Japanese anime television series

Love Flops (恋愛フロップス, Ren'ai Furoppusu) is an original Japanese anime television series produced by Kadokawa Corporation, animated by Passione, and directed by Nobuyoshi Nagayama. It follows a high school student whose life is turned upside down after he has a fateful encounter with five girls on his way to school.

The series aired from October to December 2022 on AT-X and other networks. Sentai Filmworks the licensed the series for English-speaking regions, streaming it on its Hidive platform with an English dub that premiered in November 2023.

A manga adaptation by Ryūdai Ishizaka was serialized in Hakusensha's Young Animal magazine from June 2022 to July 2023.

==Plot==
One day before going to school, Asahi Kashiwagi watches a fortune telling program on television. Every prediction turns out to be true when he encounters five girls along the way, with each one eventually giving him a love confession. Asahi now has to find a way to deal with this unexpected situation.

==Characters==
===Main characters===
- Asahi Kashiwagi (柏樹 朝, Kashiwagi Asahi)

A high school boy who receives five love confessions on a first day of school after seeing a fortune telling program on television. It is later revealed that he was recruited for a virtual reality program to experience a computer generated world with simulated characters.
- Aoi Izumisawa (和泉沢 愛生, Izumisawa Aoi)

A Japanese student and one of Asahi's classmates. She wears glasses, and has a bright and cheerful personality. She is also a talented cook for her housemates. It is later revealed that she is actually a simulated character and that she was the first among the artificial intelligence girls to be created. Because of this, she is said to be the most similar to the AI girls' base, Asahi's childhood friend, Ai Izawa.
- Amelia Irving (アメリア・アーヴィング, Ameria Āvingu)

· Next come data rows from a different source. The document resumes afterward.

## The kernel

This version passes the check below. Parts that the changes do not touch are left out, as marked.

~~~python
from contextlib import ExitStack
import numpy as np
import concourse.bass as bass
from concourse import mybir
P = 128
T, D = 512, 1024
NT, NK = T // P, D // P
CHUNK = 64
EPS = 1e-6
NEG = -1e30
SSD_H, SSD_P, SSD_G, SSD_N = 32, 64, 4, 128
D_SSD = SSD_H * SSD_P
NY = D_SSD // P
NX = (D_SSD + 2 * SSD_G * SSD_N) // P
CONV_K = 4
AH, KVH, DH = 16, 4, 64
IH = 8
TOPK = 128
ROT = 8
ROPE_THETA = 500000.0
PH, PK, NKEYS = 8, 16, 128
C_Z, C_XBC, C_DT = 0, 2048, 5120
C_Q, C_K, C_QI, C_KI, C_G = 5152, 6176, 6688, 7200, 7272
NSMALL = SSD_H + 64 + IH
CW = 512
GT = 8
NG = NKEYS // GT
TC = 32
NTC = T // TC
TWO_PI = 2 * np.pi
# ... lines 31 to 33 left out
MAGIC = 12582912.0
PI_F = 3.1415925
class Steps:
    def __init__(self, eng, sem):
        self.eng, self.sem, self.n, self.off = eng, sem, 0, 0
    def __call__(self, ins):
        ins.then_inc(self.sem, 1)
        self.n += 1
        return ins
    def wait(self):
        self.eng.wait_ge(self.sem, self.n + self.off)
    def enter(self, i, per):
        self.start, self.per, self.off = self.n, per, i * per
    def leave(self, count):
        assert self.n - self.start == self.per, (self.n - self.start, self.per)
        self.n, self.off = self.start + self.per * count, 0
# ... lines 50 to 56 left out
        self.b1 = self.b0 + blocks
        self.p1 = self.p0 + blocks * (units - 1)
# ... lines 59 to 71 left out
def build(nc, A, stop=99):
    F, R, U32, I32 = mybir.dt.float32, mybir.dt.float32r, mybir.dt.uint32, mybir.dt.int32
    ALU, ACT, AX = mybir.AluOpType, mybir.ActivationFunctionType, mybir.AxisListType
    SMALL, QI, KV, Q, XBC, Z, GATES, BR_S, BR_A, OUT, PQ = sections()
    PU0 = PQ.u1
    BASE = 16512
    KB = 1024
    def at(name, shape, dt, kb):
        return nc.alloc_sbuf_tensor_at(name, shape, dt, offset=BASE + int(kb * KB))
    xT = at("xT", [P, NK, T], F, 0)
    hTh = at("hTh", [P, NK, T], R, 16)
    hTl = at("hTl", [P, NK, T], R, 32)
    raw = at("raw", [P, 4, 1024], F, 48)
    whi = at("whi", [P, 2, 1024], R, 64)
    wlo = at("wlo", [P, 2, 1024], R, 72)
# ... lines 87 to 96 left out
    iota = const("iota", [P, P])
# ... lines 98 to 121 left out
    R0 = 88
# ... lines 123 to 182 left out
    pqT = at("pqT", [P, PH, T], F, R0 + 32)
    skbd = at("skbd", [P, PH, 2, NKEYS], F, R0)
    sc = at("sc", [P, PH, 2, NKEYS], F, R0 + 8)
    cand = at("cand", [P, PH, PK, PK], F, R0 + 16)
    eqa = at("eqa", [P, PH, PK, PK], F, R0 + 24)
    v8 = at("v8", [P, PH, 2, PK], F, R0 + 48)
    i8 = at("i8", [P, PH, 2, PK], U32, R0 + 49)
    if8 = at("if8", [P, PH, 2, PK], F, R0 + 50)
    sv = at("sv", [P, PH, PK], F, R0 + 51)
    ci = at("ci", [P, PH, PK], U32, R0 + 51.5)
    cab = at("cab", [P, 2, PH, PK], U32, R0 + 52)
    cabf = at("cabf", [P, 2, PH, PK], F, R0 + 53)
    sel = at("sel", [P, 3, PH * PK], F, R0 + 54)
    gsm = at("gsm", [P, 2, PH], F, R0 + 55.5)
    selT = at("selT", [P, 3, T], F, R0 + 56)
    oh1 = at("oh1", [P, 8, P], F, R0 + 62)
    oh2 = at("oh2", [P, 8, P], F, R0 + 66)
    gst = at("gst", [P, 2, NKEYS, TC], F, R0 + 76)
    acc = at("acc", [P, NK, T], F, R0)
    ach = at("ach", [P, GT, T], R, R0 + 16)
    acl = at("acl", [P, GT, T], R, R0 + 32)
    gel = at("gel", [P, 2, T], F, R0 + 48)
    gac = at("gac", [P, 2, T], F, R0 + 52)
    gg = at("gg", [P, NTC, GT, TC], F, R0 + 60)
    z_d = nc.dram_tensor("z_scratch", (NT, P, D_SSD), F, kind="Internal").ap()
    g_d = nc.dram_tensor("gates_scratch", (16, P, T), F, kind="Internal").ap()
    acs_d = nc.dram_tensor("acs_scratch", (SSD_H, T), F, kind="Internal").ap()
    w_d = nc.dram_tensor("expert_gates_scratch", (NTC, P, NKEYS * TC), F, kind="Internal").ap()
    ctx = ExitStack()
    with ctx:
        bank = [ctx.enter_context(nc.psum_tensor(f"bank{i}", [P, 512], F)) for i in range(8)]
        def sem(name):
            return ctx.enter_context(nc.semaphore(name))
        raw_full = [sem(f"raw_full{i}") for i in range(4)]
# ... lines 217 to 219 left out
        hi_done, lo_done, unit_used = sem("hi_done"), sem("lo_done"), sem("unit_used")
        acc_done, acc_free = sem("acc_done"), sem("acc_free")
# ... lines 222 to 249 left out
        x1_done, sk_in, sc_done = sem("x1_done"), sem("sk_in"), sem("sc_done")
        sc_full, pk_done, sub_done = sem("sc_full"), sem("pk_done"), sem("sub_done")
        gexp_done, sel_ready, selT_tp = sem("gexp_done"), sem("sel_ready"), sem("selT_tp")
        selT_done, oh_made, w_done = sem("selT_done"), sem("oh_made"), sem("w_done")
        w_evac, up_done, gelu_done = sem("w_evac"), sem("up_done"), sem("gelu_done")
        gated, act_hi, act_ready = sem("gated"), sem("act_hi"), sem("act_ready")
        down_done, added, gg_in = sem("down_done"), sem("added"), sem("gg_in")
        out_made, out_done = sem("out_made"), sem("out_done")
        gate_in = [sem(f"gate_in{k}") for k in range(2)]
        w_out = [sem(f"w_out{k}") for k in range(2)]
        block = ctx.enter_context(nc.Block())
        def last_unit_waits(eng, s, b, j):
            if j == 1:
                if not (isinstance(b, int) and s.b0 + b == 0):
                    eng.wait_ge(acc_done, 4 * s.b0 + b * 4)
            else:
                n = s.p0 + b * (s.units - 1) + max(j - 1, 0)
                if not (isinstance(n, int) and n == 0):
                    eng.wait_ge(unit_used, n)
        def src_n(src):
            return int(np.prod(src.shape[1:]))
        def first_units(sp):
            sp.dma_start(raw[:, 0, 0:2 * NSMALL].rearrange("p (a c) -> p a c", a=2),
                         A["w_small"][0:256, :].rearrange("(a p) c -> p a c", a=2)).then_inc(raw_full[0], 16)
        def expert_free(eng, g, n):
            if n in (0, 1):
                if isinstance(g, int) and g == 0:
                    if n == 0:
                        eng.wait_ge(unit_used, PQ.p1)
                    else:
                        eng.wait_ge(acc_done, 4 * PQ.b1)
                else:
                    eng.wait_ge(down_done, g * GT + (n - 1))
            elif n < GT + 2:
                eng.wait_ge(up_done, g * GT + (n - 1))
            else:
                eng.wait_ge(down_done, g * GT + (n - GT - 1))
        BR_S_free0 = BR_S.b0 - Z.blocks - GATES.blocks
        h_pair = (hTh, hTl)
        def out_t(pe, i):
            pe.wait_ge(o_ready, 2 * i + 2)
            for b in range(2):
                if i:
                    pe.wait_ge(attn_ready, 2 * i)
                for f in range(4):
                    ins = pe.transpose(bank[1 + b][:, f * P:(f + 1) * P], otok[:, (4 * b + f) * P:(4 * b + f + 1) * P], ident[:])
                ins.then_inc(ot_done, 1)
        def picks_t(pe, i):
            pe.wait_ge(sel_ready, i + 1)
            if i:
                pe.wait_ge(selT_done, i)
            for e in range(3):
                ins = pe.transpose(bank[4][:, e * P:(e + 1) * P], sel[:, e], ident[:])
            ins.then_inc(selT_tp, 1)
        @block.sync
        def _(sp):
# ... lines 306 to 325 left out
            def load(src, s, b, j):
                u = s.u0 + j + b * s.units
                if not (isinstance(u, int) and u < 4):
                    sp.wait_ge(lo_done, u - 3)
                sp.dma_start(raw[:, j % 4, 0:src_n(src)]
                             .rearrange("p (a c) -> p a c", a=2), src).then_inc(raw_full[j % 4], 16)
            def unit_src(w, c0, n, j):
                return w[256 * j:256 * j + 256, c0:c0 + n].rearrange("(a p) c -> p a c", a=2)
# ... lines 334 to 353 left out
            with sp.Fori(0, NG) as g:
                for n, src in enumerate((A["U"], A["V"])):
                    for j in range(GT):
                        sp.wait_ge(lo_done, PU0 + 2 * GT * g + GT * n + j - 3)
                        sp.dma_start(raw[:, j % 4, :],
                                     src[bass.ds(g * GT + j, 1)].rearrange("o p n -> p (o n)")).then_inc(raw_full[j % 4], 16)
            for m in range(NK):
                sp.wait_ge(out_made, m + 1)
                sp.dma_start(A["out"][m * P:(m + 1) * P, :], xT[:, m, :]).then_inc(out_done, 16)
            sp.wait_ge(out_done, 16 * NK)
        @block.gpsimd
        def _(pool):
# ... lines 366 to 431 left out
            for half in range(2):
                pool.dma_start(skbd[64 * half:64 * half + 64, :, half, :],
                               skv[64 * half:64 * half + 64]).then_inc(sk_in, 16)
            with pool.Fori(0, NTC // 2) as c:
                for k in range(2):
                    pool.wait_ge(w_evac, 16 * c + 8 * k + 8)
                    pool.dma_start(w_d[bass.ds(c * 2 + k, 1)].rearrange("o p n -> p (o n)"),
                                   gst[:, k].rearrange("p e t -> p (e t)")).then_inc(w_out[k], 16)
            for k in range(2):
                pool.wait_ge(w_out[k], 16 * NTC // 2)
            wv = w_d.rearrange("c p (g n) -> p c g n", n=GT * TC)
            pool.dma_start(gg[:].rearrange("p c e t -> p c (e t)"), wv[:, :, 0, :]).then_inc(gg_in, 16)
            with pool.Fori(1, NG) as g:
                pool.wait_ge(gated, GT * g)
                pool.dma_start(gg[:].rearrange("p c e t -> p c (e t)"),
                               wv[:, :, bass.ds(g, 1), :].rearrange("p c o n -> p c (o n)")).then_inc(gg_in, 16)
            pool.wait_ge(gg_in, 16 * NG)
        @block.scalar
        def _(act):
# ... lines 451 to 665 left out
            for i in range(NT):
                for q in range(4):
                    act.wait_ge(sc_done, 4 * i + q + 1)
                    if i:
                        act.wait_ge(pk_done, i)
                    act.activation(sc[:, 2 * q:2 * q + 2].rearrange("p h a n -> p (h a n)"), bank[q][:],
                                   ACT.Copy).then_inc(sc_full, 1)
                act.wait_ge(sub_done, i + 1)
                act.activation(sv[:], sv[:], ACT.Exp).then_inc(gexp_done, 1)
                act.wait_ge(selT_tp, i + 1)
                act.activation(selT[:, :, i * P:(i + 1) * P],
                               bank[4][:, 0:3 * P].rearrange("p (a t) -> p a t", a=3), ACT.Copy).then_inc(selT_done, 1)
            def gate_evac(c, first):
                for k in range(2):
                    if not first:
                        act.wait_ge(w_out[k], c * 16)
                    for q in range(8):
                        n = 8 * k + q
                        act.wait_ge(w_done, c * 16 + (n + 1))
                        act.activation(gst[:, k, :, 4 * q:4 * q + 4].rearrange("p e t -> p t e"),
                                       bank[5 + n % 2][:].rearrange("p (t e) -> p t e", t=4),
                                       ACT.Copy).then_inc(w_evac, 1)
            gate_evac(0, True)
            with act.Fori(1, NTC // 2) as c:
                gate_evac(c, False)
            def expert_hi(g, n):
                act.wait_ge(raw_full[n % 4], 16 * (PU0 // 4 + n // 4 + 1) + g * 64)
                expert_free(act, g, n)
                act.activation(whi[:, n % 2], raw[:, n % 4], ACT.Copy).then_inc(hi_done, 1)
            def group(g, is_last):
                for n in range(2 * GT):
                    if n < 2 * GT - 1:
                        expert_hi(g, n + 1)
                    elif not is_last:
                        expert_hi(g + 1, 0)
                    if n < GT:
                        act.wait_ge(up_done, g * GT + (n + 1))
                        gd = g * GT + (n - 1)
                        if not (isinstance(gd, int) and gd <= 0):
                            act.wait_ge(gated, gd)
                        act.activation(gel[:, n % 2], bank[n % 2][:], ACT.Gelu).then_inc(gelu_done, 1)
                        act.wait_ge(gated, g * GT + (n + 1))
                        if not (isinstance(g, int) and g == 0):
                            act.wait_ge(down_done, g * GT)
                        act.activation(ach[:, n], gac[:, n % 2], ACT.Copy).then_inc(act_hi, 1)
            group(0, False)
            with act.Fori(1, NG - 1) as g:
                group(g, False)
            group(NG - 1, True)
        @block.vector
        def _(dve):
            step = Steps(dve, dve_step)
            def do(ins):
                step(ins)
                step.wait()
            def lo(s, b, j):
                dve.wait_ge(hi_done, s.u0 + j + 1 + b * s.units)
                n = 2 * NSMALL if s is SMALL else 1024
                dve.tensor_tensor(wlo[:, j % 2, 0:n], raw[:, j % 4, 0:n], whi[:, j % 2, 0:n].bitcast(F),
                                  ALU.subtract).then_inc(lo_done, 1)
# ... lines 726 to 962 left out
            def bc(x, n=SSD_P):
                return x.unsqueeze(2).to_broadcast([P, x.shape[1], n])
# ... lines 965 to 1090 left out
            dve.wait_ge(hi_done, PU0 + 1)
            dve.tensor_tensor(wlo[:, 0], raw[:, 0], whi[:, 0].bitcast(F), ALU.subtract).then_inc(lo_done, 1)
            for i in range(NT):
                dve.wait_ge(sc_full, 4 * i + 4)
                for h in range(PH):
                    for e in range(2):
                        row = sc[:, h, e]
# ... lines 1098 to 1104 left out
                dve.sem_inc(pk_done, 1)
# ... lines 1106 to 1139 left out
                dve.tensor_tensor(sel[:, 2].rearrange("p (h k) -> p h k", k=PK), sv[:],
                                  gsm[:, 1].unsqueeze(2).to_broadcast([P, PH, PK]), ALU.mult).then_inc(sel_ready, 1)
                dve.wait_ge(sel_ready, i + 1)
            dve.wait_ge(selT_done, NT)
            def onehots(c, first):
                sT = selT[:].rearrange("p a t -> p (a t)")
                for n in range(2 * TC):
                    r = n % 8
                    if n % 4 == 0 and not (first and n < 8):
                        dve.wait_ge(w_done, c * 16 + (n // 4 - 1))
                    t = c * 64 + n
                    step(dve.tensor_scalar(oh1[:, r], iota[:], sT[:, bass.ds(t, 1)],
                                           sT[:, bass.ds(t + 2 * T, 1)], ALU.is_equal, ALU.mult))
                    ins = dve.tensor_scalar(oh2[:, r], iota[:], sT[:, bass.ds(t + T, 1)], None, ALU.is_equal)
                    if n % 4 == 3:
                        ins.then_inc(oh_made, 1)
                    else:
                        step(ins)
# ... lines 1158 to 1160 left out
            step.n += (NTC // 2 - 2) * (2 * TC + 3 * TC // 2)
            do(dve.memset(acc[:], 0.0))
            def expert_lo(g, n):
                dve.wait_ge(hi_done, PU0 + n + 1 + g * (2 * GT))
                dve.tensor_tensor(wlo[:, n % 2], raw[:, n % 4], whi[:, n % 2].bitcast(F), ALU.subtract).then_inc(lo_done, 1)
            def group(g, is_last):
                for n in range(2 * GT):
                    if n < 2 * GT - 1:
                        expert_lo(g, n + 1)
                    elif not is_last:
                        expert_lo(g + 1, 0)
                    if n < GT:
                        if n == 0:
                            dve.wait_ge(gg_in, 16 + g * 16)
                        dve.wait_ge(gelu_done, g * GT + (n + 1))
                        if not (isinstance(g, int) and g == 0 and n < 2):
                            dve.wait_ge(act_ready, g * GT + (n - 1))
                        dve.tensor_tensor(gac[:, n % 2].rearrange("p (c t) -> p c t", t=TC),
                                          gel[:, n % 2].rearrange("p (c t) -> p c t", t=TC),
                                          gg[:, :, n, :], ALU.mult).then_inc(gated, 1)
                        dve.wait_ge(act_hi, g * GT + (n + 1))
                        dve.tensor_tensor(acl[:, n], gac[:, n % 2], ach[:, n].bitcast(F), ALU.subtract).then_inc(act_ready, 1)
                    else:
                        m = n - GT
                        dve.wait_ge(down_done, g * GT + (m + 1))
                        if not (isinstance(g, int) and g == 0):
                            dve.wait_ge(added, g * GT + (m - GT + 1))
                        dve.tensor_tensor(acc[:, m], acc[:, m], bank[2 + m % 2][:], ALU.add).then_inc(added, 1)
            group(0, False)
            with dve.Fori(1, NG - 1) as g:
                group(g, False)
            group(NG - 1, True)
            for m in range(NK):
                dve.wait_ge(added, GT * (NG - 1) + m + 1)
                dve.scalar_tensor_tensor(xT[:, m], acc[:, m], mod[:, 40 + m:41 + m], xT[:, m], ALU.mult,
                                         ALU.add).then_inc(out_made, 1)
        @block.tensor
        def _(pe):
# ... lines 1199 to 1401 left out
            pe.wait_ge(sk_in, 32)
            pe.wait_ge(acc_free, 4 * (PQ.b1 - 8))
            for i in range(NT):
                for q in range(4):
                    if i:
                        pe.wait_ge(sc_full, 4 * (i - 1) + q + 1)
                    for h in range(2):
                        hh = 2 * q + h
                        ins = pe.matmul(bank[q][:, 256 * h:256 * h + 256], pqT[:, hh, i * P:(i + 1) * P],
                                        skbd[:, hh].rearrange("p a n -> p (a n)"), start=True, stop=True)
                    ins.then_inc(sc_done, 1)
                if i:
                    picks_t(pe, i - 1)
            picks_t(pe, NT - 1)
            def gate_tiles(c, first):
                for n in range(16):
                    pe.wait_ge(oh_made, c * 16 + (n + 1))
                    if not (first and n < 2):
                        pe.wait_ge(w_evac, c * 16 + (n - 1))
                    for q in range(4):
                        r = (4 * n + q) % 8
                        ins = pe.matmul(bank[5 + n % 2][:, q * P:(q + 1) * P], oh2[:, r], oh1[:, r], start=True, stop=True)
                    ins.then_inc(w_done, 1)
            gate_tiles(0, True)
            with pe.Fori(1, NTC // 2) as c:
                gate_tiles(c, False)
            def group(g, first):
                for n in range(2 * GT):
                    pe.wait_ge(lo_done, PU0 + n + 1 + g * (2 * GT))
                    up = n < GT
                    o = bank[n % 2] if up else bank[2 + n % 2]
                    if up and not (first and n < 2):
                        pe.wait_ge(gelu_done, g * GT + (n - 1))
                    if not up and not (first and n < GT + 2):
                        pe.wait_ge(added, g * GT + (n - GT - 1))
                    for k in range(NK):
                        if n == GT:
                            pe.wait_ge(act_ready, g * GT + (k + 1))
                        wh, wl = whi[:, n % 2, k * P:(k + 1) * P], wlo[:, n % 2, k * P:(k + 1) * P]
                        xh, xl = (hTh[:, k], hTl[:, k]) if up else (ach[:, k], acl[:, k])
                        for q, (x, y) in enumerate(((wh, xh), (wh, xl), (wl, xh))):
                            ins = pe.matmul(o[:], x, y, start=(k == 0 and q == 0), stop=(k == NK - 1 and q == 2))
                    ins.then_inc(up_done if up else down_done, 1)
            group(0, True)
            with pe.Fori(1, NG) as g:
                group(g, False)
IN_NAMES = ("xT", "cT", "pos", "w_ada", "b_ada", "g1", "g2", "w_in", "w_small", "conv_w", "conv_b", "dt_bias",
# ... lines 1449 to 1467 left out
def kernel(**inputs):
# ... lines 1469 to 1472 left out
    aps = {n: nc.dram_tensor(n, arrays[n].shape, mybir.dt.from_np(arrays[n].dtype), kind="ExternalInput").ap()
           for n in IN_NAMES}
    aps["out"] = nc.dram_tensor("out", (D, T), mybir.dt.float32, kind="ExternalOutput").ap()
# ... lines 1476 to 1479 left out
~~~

An American student and one of Asahi's classmates. She is always seen wearing headphones with cat ears. She wants to be good at Japanese by studying kanji. It is later revealed that she is actually a simulated character. Later in the series, she is a magical girl.
- Irina Ilyukhina (Note
  Ирина Илюхина; Ilja Iljuhina) (イリーナ・イリューヒナ, Irīna Iryūhina)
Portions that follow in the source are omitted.